Are ‘Mask-Only Hours’ In Theatres, Supermarkets And Cinemas The Future?

Actress Liz Carr has called for more theaters to consider hosting separate performances for audiences who still want to wear face masks or socially distance – and others agree it’s a great idea.

Carr won best supporting actress at Sunday night’s Oliviers for her role in The Normal Heart.

Wearing face coverings indoors is no longer mandatory, which is why Carr suggests venues could offer “Covid-safer” performances.

“Theatre should remain accessible even to those of us who have health conditions,” she told BBC News. “If I’d had a five-minute speech, I would’ve talked about how I haven’t been to the theater in over two years. This is a frightening night for me.”

Liz Carr, who Best Actress in a Supporting Role at the Laurence Olivier Awards 2022.

Ian West via PA Wire/PA Images

Liz Carr, who Best Actress in a Supporting Role at the Laurence Olivier Awards 2022.

If you’ve been to a theater recently you’ll have (probably) noticed a lack of masks, but continuing to wear them despite the relaxation in rules could make a big difference.

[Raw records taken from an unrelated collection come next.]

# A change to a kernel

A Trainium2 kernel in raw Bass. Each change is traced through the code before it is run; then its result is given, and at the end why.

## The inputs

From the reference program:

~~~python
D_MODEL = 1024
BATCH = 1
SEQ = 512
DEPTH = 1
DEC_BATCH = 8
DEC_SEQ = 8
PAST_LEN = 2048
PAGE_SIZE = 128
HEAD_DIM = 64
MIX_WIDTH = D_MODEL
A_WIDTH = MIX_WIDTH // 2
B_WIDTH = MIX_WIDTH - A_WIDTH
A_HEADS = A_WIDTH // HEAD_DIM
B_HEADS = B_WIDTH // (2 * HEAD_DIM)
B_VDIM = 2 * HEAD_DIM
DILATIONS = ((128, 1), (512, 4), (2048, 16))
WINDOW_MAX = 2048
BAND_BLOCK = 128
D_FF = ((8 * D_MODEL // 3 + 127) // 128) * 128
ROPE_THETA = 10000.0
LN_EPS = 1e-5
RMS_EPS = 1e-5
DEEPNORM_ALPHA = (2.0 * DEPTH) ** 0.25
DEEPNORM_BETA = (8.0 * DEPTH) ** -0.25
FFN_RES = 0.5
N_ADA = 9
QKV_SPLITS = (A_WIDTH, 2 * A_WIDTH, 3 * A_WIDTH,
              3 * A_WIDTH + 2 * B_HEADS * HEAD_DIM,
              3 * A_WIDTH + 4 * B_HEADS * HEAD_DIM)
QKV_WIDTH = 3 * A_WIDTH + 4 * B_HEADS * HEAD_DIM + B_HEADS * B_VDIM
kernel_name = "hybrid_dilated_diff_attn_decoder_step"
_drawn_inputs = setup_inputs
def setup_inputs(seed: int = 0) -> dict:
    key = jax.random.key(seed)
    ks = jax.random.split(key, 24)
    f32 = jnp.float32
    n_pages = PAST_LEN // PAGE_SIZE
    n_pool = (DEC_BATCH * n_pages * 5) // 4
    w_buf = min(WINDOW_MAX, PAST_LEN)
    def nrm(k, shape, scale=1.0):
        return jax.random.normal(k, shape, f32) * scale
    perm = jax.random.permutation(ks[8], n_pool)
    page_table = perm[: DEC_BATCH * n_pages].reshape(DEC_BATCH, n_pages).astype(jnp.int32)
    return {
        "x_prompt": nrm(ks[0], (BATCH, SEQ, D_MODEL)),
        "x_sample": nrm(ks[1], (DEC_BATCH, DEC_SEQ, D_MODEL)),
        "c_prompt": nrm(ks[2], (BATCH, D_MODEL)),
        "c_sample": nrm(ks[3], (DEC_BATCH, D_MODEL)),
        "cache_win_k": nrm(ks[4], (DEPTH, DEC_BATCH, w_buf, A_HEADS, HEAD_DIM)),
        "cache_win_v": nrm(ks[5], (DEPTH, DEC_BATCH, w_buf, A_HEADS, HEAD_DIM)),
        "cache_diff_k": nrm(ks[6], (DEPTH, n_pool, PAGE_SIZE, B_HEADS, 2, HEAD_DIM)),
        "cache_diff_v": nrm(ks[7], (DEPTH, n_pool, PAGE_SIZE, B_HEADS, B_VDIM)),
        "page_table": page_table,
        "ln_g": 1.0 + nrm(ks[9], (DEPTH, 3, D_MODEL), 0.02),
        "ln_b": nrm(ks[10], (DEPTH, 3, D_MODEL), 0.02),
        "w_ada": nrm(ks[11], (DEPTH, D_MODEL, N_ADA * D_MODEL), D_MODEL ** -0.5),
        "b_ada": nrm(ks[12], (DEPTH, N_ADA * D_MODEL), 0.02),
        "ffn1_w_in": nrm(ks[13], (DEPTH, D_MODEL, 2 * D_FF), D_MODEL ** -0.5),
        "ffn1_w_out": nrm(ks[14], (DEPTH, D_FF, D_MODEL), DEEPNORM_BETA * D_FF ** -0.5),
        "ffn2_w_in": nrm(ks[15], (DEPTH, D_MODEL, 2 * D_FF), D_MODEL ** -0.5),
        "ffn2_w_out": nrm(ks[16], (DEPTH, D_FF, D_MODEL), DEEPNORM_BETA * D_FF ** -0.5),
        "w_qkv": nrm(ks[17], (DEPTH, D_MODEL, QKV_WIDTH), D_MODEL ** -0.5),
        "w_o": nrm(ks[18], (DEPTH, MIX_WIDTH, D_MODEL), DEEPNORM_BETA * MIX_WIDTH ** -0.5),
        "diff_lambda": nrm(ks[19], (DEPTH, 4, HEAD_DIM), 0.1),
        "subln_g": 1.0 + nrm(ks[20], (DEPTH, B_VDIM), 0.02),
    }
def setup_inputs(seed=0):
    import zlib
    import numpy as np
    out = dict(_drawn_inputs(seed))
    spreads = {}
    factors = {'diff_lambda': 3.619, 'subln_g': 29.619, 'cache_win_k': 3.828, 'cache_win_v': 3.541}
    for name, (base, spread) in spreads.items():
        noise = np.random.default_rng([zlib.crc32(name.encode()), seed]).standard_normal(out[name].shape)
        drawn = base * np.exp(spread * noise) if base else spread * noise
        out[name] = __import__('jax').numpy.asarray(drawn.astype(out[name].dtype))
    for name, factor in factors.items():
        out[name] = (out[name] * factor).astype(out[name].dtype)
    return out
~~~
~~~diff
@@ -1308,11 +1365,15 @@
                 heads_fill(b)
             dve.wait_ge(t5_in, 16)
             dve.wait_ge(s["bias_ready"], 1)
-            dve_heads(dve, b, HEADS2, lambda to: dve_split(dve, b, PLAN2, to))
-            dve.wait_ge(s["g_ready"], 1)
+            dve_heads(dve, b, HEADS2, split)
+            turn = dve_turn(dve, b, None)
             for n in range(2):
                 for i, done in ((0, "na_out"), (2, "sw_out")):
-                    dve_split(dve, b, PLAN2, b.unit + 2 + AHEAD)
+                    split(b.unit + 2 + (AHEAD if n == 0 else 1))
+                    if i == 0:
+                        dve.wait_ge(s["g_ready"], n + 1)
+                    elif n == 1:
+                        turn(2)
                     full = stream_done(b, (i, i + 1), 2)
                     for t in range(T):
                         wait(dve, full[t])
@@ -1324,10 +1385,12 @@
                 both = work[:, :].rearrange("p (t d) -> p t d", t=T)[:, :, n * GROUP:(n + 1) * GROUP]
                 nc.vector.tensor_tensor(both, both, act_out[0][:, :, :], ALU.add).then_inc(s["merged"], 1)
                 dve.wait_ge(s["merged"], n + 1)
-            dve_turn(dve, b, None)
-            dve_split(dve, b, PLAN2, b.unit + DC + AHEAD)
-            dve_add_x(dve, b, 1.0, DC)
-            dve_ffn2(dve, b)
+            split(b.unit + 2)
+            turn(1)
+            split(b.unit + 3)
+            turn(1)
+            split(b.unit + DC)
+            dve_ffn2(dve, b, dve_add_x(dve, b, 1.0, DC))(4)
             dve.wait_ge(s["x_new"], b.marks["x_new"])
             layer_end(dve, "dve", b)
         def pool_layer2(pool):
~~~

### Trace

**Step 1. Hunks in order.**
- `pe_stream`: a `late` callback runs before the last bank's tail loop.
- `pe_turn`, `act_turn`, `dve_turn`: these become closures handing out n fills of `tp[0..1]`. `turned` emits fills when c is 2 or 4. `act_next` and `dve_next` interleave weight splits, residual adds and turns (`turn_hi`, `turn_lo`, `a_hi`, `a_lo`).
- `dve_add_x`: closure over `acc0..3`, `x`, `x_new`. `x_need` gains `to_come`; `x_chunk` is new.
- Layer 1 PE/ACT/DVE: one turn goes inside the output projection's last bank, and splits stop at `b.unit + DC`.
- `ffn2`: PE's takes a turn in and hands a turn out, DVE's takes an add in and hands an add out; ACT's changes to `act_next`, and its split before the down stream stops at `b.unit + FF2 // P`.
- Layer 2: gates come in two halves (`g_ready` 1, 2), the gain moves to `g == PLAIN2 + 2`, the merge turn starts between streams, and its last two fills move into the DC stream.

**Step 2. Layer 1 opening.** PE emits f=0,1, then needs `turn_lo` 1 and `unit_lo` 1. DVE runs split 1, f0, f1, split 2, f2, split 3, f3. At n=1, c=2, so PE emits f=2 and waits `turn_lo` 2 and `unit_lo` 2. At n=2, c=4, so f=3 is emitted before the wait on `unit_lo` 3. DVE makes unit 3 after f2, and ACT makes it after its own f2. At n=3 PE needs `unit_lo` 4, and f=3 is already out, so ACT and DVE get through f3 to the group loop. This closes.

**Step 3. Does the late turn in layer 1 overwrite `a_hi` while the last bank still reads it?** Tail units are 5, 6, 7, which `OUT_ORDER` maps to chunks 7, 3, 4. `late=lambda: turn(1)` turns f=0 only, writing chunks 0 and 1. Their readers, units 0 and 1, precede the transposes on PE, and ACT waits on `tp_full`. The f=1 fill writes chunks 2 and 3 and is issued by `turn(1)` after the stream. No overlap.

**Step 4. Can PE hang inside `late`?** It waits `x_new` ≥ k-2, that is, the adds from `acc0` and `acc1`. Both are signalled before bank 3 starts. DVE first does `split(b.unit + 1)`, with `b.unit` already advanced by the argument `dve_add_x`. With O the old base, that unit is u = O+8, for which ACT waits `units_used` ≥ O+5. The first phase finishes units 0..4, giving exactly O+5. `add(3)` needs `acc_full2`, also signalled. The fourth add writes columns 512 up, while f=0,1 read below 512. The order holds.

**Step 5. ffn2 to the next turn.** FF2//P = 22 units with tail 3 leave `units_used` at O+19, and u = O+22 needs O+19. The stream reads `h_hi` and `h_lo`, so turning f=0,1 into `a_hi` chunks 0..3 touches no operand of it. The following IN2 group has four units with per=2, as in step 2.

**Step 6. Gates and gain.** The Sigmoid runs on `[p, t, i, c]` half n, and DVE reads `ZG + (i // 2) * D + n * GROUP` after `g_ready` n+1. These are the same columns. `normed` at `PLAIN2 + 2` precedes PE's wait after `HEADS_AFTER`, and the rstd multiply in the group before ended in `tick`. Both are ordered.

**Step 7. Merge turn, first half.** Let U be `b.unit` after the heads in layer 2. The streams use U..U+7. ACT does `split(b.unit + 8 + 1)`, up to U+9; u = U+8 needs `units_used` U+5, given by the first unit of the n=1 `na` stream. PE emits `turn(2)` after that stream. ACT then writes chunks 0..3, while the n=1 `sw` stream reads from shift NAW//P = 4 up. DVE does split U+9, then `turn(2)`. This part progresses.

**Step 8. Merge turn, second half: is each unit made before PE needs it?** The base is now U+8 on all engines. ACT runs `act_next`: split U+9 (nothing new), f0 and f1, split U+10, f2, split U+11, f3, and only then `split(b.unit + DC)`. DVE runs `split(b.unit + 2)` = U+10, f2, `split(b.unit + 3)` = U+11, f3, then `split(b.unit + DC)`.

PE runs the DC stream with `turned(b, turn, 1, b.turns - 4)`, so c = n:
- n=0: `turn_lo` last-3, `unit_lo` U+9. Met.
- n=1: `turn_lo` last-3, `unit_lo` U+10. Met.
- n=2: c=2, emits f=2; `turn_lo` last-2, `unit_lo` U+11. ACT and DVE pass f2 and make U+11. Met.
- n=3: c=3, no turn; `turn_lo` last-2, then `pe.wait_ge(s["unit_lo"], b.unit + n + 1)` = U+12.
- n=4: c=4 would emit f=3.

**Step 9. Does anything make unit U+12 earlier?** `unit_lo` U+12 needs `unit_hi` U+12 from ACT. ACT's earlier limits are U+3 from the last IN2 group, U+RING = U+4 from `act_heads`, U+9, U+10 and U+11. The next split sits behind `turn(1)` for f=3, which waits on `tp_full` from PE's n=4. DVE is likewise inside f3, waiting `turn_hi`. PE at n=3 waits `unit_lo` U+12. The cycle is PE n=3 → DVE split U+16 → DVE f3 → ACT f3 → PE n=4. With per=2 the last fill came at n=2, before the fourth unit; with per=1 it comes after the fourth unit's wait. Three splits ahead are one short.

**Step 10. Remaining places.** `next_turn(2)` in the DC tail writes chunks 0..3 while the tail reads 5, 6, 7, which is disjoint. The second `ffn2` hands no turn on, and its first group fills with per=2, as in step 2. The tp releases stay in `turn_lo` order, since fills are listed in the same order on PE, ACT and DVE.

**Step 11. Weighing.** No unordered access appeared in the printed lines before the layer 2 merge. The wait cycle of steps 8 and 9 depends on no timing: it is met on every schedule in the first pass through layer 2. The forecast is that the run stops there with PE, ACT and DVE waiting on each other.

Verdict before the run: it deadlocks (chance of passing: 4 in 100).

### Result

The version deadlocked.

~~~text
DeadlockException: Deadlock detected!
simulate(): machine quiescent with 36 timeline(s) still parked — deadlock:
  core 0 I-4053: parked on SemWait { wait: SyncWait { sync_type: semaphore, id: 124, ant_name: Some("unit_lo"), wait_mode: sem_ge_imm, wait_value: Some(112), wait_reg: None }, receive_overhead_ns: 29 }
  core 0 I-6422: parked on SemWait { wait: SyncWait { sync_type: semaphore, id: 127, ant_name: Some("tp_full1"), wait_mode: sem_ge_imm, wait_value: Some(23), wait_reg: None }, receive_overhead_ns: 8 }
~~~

Dr David Nabarro, the World Health Organization’s special envoy for Covid, says people should very much still be wearing face masks in indoor public settings, regardless of official government guidance.

Dr Nabarro told Sky News: “It is absolutely not a good idea when cases are as high as they are, when the virus is moving as rapidly as it is, for the restrictions that we’ve all applied so carefully to be dropped.”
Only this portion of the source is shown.